During the economic depression, lending institutions, especially those that are not protected by the policy, often suffer "runs". The central bank and the central government must quickly determine which institutions possess high systemic importance and which ones need to be rescued first. Above all, the central government needs to do its utmost best to ensure the stability of the financial/economic system remains intact and minimize the cost to government/taxpayers. Any potential rescues or bailouts will be financed partly by the government (through budget allocations) and partly by the central bank (through printing money). In the process of alleviating a credit crisis and stimulating the economy, if the government is unable to raise enough funds through taxation and borrowing, the central bank will be forced to print more money to buy government bonds. The central bank and central government's response should capture several key points: 1) Provide debt guarantees to reduce panic in the market; 2) Provide liquidity; 3) Support the solvency of systemically important financial institutions; 4) Recapitalize/nationalize/cover losses of systemically important financial institutions.

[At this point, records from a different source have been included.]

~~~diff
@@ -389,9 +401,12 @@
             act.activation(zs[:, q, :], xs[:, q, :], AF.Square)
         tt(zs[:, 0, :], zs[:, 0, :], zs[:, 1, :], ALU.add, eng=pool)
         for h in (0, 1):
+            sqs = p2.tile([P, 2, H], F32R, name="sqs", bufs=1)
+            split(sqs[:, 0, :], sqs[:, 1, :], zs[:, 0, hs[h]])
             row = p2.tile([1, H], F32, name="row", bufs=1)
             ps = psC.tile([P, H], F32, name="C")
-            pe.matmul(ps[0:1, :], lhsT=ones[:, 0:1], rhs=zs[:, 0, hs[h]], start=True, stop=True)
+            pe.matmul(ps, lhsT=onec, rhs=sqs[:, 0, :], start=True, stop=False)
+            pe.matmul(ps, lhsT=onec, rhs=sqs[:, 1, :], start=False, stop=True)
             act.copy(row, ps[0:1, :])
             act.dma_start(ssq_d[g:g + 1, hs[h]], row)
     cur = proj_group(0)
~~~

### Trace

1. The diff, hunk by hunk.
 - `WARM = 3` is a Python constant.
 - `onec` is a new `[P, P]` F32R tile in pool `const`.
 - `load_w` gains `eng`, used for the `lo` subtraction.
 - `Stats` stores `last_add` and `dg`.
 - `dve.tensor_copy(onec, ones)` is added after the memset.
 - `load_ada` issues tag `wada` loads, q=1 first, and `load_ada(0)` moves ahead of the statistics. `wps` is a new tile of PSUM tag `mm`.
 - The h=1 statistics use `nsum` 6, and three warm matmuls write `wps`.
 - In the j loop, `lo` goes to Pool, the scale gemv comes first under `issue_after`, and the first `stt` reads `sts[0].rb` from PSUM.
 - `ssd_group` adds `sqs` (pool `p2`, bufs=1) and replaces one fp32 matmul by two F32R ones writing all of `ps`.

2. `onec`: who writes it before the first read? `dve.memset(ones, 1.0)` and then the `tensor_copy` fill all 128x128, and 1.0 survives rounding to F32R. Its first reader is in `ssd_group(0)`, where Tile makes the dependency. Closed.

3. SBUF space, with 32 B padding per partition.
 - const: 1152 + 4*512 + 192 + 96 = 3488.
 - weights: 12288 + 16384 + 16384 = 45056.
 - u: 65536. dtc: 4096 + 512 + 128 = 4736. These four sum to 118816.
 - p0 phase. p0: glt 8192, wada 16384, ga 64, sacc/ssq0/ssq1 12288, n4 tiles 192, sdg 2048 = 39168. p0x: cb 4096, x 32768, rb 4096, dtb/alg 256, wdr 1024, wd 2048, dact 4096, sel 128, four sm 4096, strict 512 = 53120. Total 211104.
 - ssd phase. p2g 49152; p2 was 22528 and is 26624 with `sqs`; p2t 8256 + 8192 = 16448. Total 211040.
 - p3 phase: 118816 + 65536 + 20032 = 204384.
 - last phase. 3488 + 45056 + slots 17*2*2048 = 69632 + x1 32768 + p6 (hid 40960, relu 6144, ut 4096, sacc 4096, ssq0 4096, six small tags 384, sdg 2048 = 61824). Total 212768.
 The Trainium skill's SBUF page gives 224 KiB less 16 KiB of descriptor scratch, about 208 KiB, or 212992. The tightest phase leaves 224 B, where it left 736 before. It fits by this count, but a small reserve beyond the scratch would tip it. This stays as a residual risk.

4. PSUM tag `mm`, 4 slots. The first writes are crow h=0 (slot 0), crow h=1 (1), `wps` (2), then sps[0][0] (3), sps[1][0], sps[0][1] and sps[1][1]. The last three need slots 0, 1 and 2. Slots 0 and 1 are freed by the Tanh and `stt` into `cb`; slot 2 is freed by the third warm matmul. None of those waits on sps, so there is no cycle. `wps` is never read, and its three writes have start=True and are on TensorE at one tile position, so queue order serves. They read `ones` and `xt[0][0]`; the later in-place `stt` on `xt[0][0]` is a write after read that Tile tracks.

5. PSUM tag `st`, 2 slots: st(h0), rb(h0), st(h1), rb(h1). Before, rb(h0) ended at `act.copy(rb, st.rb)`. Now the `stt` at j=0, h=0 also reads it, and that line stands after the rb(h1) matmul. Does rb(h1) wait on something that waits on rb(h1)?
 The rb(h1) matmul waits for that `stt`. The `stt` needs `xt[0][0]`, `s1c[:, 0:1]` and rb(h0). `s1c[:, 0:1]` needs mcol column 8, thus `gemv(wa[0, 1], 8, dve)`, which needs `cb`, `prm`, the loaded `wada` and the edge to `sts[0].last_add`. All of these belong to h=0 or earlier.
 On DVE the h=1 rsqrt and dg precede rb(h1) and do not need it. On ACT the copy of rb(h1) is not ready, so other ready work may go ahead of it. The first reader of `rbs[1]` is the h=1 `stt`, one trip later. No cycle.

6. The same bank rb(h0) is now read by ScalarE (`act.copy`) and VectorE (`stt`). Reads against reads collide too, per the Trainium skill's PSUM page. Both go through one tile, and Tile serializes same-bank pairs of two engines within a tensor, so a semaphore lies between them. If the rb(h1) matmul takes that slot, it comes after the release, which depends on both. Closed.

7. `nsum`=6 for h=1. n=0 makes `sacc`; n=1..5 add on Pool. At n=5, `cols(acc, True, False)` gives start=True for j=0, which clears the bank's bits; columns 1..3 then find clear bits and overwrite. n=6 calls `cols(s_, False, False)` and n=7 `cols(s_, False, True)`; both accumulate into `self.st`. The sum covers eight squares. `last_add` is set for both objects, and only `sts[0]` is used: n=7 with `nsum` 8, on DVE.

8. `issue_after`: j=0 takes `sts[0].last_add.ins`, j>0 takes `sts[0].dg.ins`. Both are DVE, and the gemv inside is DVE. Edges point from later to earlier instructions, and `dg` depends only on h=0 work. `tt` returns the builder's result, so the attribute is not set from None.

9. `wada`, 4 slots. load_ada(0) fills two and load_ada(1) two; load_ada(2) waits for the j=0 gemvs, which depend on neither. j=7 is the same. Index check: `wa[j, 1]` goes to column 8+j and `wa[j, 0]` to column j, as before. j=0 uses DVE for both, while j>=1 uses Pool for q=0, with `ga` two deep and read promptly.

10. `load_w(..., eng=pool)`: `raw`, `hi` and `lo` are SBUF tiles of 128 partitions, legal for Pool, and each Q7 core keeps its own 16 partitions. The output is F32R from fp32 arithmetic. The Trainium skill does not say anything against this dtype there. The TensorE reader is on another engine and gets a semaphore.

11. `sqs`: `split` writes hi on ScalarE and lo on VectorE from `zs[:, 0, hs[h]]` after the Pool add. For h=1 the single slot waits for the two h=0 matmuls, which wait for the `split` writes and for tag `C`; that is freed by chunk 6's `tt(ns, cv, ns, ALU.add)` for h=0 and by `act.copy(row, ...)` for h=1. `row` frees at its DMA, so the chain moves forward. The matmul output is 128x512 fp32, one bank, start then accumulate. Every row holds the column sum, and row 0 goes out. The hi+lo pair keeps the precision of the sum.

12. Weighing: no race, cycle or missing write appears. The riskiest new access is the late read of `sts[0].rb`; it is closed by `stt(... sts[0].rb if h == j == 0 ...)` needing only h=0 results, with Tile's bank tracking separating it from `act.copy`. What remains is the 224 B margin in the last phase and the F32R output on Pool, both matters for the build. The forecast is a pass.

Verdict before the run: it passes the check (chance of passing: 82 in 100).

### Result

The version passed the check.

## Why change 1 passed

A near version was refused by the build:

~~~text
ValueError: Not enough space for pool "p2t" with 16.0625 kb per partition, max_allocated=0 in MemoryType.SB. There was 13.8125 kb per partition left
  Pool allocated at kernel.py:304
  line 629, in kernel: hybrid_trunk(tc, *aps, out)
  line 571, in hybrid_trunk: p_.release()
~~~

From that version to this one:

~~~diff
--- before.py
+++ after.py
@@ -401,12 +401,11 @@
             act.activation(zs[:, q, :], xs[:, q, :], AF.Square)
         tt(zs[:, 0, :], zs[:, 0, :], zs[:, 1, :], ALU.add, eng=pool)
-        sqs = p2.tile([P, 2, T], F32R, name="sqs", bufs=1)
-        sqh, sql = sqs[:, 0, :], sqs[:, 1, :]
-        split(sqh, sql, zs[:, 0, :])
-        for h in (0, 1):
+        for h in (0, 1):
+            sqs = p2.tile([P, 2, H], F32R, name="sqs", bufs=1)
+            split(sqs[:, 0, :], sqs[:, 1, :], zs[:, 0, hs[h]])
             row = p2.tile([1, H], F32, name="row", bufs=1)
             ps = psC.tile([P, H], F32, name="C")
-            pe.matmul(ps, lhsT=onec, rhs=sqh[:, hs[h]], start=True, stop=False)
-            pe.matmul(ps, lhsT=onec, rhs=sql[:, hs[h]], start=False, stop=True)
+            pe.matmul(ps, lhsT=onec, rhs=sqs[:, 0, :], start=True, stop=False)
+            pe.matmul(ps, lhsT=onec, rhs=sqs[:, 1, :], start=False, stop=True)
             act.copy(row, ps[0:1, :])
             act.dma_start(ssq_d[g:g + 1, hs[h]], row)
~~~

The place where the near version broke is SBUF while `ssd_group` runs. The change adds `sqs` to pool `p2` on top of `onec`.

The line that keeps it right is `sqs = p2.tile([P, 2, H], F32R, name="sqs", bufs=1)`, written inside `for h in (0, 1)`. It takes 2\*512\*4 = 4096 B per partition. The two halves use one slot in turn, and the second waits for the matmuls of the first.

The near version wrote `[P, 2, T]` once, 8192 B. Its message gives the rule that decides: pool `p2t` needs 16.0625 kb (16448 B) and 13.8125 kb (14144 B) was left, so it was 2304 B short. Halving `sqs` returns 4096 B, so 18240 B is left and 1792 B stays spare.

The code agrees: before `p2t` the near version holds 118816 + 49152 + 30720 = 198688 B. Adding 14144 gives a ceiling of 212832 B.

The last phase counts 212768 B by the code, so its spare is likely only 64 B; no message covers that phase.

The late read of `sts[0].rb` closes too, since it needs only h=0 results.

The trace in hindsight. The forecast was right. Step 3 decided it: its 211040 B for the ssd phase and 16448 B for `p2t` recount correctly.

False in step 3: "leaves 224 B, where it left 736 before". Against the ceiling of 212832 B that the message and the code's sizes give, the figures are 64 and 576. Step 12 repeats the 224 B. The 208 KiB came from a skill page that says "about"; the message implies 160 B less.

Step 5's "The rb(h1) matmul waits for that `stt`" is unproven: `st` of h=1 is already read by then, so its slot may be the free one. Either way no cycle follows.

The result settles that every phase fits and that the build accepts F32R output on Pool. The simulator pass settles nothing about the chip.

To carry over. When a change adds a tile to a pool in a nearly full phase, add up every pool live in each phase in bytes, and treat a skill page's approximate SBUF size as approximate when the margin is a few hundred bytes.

In the economic depression, the gap between the rich and the poor will become wider than it already is and might even cause serious social problems. From historical experience, if the rich and poor share similar social resources, economic downturns will lead to economic and political conflicts, resulting in a swing to both left and right-wing populism. In this context, how the people and the country respond to populism will determine whether the economy and society can successfully survive an economic depression. Raising taxes on the rich is often a politically attractive policy option, as the rich tend to make more money using assets and wealth. Purchases of financial assets by the central bank also make more money for the rich, who in turn hold more financial assets. At this time, the left-leaning political trend will accelerate the process of a social wealth redistribution. If any taxes are increased, it will usually be in the form of an increase in income tax, real estate tax and consumption tax, which will drive the rich to transfer their money to more secure places, resulting in policies to raise taxes on the rich becoming largely inefficient.

The above four policy ideas that deal with economic depression provide a brief policy framework for decision-making during the time of economic depression. It should be pointed out that although this framework has a certain degree of universality, it is mainly based on relatively sound market economic system. Moreover, the suggestions are mainly derived from the perspective of investment and of dealing with the debt crisis. In the real world, economic depression is often a systemic collapse of the national or global economy and financial system. To deal with such extreme and complex systemic crises, more complicated policy responses, as well as economic and financial resources are often required. In any case, thinking about the extreme risk scenarios and the ways to cope with them in advance can help us find possible policy solutions in a more rational and effective way, thereby enhancing any risk management initiatives.

Final analysis conclusion:

The downward pressure on both the global and China's economy has increased. Although any hints of a recession or depression are currently still far away, policymakers need to think ahead and prepare for the occurrence of an economic depression in the face of an increasingly uncertain world.